Improving Policy Optimization with Generalist-Specialist Learning

Zhiwei Jia, Xuanlin Li, Zhan Ling, Shuang Liu, Yiran Wu, Hao Su

UC San Diego

Paper

Slides

Code

Introduction

Generalization in deep RL over unseen environment variations usually requires policy learning over diverse training variations. We empirically observe that an agent trained on many variations (a generalist) tends to learn faster at the beginning, yet its performance plateaus at a less optimal level for a long time. In contrast, an agent trained only on a few variations (a specialist) can achieve higher returns. To have the best of both worlds, we propose a novel generalist-specialist learning framework (GSL) that combines joint (generalist) training and distributed (specialist) training in a well-principled manner. We show that GSL pushes the envelope of policy learning on several challenging and popular benchmarks including Procgen, Meta-World and ManiSkill.

Fork-Maze: An Illustrative Example

To show the limitation of a single agent (a generalist), we present a fork maze where the agent (blue, starting from the left side) needs to reach goals (red stars on the right side). Upon each environment reset, only one goal is specified (via a context scalar c). Essentially, the maze has variations with different goals to reach based on context c but a shared path at the beginning across all the variations.

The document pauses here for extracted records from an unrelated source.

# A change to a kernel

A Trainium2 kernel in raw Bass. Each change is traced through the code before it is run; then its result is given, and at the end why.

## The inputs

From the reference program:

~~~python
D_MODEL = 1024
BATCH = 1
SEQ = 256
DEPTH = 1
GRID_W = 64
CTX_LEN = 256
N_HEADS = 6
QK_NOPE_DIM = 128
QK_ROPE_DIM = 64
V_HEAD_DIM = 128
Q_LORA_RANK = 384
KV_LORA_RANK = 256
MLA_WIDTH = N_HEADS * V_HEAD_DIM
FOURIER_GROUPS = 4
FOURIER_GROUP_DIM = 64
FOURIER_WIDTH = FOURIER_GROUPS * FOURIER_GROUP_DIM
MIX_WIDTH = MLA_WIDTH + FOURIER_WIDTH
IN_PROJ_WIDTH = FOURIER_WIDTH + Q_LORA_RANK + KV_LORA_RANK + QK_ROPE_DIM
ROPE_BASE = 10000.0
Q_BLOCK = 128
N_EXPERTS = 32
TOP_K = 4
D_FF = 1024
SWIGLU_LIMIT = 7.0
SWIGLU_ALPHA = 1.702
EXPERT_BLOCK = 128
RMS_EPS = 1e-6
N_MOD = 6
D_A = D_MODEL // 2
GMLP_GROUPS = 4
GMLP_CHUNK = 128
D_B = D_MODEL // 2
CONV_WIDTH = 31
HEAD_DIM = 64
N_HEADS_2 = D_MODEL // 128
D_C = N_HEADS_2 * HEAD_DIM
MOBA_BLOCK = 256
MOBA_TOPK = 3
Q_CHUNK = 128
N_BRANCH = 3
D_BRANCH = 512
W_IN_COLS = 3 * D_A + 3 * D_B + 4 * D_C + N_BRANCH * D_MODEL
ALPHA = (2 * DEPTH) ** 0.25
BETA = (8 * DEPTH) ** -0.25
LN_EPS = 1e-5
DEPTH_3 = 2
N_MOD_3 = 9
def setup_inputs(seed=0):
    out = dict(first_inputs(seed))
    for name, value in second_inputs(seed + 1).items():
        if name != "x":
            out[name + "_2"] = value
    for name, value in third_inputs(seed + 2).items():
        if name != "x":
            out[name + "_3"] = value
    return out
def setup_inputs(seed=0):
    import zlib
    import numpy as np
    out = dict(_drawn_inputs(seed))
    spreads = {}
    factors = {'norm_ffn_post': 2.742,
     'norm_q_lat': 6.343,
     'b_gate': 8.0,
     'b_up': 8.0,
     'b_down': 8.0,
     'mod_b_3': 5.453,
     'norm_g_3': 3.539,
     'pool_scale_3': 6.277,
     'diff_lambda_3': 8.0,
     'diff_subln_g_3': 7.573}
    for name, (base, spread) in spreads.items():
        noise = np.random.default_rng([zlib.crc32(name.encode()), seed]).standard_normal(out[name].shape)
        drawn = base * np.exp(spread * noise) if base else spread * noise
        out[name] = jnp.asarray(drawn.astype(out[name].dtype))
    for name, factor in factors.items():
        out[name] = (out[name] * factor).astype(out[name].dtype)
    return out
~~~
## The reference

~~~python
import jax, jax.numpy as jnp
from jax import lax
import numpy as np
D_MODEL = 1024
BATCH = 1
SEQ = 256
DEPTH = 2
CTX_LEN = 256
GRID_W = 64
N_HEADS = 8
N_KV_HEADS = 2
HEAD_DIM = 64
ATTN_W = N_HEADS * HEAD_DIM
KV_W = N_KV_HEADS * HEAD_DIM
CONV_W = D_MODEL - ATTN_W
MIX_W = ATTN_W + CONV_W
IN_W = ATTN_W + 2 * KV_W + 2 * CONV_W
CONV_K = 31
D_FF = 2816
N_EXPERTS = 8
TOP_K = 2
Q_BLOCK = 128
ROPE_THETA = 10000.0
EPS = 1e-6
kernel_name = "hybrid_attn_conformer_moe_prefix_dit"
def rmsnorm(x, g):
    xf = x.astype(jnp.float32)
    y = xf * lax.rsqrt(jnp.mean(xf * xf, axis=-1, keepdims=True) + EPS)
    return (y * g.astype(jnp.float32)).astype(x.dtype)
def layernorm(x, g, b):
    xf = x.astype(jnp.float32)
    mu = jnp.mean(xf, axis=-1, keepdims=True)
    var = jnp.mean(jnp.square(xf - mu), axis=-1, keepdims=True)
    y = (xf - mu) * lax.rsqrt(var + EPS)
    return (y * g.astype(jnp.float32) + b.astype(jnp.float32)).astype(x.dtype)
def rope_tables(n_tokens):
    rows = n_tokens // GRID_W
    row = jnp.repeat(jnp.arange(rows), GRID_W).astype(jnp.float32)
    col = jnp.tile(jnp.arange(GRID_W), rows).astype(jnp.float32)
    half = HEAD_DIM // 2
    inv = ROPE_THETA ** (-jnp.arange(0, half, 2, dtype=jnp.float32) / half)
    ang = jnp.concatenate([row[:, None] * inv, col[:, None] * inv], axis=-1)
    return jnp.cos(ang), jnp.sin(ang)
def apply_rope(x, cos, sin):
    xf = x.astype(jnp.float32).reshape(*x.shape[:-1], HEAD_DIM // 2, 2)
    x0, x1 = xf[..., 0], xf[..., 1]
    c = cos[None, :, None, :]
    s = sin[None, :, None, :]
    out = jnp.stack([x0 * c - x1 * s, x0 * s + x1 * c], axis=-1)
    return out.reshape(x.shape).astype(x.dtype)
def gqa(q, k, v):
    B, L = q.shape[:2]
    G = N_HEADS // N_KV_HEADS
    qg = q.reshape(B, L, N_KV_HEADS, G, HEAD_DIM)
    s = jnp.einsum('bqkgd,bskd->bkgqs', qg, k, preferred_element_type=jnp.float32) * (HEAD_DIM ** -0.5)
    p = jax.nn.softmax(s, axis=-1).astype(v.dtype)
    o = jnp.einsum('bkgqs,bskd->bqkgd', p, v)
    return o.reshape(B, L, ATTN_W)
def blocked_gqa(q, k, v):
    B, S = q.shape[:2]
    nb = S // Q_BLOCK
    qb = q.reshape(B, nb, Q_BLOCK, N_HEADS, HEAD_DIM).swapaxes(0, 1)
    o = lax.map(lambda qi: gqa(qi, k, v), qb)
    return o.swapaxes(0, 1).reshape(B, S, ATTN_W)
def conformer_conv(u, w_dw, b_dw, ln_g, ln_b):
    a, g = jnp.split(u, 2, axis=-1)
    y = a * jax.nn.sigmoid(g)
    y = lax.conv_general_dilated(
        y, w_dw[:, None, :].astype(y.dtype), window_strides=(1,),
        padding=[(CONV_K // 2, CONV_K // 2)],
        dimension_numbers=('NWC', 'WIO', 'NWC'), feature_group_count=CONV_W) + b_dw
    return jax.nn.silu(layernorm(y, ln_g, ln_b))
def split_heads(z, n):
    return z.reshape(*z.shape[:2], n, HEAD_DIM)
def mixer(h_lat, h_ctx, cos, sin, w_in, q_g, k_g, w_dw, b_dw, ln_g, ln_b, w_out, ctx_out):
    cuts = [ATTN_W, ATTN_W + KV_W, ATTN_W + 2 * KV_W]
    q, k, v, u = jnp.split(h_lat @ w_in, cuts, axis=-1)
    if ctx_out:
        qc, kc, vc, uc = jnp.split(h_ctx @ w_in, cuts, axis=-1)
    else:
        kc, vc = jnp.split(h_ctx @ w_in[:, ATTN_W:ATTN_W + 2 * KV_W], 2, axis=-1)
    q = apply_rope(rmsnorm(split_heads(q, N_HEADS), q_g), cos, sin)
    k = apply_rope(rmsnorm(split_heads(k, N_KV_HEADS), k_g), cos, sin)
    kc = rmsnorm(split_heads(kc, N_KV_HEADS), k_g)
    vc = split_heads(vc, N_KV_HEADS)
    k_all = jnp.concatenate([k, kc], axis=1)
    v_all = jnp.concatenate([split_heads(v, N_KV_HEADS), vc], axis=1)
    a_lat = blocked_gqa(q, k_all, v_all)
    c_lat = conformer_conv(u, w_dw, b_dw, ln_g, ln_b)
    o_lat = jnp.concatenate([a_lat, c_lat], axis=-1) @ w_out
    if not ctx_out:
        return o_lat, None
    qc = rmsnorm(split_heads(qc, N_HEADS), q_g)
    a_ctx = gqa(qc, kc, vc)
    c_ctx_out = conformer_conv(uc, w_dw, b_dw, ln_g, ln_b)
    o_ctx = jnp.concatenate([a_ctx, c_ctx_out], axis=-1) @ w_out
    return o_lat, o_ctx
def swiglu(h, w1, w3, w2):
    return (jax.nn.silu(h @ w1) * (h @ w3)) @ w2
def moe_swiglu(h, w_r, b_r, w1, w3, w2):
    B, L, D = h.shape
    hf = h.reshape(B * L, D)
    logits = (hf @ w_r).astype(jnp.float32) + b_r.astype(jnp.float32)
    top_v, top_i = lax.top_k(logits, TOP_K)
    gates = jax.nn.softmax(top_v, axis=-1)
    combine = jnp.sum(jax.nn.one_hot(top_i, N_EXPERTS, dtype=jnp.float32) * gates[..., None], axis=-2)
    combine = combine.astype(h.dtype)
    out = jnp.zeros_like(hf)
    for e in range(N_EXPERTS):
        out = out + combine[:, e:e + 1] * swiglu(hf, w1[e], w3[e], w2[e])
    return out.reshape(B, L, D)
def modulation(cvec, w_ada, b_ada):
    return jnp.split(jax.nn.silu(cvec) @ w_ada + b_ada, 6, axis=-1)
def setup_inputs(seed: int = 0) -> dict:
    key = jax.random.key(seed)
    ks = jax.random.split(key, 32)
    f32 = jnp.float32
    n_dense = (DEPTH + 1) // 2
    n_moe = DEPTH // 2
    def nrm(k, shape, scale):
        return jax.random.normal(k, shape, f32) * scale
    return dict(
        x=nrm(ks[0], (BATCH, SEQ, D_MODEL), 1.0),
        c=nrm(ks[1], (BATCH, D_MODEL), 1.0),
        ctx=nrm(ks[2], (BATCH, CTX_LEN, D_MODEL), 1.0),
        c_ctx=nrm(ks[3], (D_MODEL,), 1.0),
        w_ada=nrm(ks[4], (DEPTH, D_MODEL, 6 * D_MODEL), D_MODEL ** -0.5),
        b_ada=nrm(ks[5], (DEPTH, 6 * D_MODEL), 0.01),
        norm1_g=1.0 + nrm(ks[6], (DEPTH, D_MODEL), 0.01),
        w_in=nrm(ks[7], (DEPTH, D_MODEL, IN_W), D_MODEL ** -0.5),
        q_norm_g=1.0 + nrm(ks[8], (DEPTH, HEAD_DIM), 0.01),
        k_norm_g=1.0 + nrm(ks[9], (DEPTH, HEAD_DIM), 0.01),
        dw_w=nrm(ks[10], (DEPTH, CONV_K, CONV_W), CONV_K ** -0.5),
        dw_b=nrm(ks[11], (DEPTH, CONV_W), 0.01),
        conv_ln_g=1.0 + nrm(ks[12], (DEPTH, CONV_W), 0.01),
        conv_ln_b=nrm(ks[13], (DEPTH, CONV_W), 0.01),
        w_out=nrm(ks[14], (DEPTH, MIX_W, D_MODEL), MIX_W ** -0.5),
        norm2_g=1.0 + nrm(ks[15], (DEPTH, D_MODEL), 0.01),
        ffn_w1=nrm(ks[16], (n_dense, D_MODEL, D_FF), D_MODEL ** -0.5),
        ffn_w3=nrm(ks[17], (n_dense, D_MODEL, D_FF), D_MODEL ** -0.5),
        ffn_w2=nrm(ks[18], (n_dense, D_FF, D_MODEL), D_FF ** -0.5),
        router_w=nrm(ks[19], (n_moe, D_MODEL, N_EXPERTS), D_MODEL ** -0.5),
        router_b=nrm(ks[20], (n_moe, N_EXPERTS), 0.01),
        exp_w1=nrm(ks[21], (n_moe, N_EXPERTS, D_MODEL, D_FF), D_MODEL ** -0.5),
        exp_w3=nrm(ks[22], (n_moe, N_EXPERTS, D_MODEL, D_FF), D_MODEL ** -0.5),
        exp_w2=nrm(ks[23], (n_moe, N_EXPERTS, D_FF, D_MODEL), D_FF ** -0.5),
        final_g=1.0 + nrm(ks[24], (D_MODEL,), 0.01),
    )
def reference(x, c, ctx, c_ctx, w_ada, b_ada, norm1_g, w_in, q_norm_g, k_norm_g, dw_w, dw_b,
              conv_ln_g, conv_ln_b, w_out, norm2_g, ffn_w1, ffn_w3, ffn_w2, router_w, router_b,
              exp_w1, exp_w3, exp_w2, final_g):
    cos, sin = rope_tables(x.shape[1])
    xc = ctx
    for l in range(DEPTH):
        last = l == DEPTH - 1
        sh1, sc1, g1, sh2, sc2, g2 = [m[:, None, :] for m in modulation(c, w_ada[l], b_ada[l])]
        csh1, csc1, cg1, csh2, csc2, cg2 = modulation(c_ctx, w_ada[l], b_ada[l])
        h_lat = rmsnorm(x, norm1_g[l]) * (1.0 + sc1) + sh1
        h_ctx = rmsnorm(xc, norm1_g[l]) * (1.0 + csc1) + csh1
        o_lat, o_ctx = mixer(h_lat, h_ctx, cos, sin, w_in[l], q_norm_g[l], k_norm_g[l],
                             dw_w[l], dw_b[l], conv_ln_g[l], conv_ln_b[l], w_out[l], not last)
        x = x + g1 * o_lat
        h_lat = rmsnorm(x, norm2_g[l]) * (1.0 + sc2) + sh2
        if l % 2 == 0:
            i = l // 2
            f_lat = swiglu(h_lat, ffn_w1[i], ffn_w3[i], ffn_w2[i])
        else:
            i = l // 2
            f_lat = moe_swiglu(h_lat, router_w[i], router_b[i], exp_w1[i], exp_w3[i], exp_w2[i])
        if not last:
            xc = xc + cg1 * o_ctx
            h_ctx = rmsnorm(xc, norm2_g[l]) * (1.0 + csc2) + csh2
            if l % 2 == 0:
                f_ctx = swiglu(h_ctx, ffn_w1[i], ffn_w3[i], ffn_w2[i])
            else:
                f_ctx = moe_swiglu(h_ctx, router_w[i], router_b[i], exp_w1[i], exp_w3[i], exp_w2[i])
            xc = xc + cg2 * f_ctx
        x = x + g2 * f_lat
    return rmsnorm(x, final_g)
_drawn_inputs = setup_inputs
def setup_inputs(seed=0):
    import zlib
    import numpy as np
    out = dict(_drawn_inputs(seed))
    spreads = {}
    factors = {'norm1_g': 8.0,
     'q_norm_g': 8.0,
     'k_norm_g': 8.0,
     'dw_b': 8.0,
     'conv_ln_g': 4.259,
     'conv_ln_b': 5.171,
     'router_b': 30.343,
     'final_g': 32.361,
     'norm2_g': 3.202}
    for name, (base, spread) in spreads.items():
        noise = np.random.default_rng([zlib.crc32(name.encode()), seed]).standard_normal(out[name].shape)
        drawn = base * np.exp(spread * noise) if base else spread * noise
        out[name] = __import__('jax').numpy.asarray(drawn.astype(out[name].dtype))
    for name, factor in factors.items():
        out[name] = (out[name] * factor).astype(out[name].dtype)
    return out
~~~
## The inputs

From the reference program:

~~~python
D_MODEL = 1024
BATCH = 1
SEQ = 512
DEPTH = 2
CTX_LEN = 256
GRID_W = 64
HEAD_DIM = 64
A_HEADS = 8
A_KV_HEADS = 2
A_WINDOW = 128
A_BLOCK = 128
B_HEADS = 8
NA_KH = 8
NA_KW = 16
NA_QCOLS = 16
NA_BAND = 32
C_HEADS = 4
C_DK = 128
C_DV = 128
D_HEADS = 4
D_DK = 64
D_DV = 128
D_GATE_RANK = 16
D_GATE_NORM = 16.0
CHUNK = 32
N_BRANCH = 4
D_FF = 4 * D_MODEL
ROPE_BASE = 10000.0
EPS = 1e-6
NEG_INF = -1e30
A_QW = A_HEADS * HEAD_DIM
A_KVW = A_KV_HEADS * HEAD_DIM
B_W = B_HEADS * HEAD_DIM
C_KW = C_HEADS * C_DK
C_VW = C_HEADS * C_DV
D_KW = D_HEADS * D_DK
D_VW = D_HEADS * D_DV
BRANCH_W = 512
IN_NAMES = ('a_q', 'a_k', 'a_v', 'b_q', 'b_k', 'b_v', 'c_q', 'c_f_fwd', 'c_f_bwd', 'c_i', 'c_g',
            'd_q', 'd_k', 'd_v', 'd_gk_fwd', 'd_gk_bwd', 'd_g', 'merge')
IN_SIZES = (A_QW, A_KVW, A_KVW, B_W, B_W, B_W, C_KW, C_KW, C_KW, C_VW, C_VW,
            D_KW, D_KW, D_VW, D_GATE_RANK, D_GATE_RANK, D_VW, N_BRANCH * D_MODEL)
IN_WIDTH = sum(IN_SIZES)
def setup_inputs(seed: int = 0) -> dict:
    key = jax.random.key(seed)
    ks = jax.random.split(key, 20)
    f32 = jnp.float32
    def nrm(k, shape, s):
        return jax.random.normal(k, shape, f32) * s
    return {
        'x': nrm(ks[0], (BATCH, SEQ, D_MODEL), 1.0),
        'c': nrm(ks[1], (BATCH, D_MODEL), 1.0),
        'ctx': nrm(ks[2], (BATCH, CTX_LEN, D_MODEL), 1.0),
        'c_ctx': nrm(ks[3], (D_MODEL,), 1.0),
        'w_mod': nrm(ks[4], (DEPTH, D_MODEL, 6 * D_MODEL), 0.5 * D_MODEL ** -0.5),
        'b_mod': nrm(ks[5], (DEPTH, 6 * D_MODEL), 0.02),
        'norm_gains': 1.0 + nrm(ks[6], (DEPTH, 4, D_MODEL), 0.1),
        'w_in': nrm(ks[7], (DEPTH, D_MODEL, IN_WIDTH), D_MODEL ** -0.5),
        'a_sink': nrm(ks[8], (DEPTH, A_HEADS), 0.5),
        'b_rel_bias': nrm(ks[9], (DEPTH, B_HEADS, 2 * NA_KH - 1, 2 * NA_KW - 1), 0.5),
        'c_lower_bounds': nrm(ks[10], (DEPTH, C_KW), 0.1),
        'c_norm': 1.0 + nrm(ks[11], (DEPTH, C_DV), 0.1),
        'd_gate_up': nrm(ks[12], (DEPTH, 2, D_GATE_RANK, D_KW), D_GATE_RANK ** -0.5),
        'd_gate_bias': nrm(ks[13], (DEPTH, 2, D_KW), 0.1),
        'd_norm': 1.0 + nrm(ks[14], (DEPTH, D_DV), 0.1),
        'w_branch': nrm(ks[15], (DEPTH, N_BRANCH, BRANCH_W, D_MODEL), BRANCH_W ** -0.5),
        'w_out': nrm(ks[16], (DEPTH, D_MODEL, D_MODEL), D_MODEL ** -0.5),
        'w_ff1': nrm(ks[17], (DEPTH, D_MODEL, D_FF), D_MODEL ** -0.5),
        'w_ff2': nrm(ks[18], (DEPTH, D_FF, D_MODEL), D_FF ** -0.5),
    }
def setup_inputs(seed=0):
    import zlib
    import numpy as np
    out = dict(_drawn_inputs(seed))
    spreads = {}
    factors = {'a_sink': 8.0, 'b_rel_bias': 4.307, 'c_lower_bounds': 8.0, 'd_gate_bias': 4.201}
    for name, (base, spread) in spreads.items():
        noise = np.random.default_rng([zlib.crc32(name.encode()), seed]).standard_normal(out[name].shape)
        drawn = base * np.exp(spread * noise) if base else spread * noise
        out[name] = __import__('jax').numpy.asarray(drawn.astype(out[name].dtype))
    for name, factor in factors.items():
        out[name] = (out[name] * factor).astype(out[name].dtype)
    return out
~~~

We find that an agent jointly trained on all goals (a generalist) can suffer from catastrophic ignorance & catastrophic forgetting, i.e., the agent

ignores the context c and fails to distinguish between different goals since c plays little role in the early stages of learning
struggles to learn to solve the environment variations altogether in later stages due to difficulty in memorization for NNs.

Key Observations: Generalists vs. Specialists

Alternatively, we can train a bunch of specialists agent, each handles a subset of the variations. Such approach mitigates the issues of generalists but also comes with a cost. We have discovered key trade-offs between generalists vs. specialists, summarized below.

Generalists learn

faster (more sample-efficient) initially
worse performance in later stages

Specialists learn

slower (less sample-efficient) initially
better performance in later stages

Generalist-Specialist Learning (GSL)

A meta algorithm to have the best of both worlds (3 Steps)

Train a generalist jointly on all training env. variations
Stop when it plateaus according some criterion H
- Train a bunch of specialists, each is loaded from the checkpoints of the generalist and handles a selective subset of env. variations.
- Collect demonstrations from the specialists as well as the generalist.
Fine-tune the generalist with guidance from the demos.

Experiment Results

We evaluated GSL on multiple challenging benchmarks and popular RL baselines, including PPO & PPG on Procgen (left), PPO on Meta-World (middle) and SAC on ManiSkill (right). We demonstrate that, as a meta-algorithm, GSL consistently improves the baselines. Furthermore, we show that GSL is a step towards generalizable policy learning.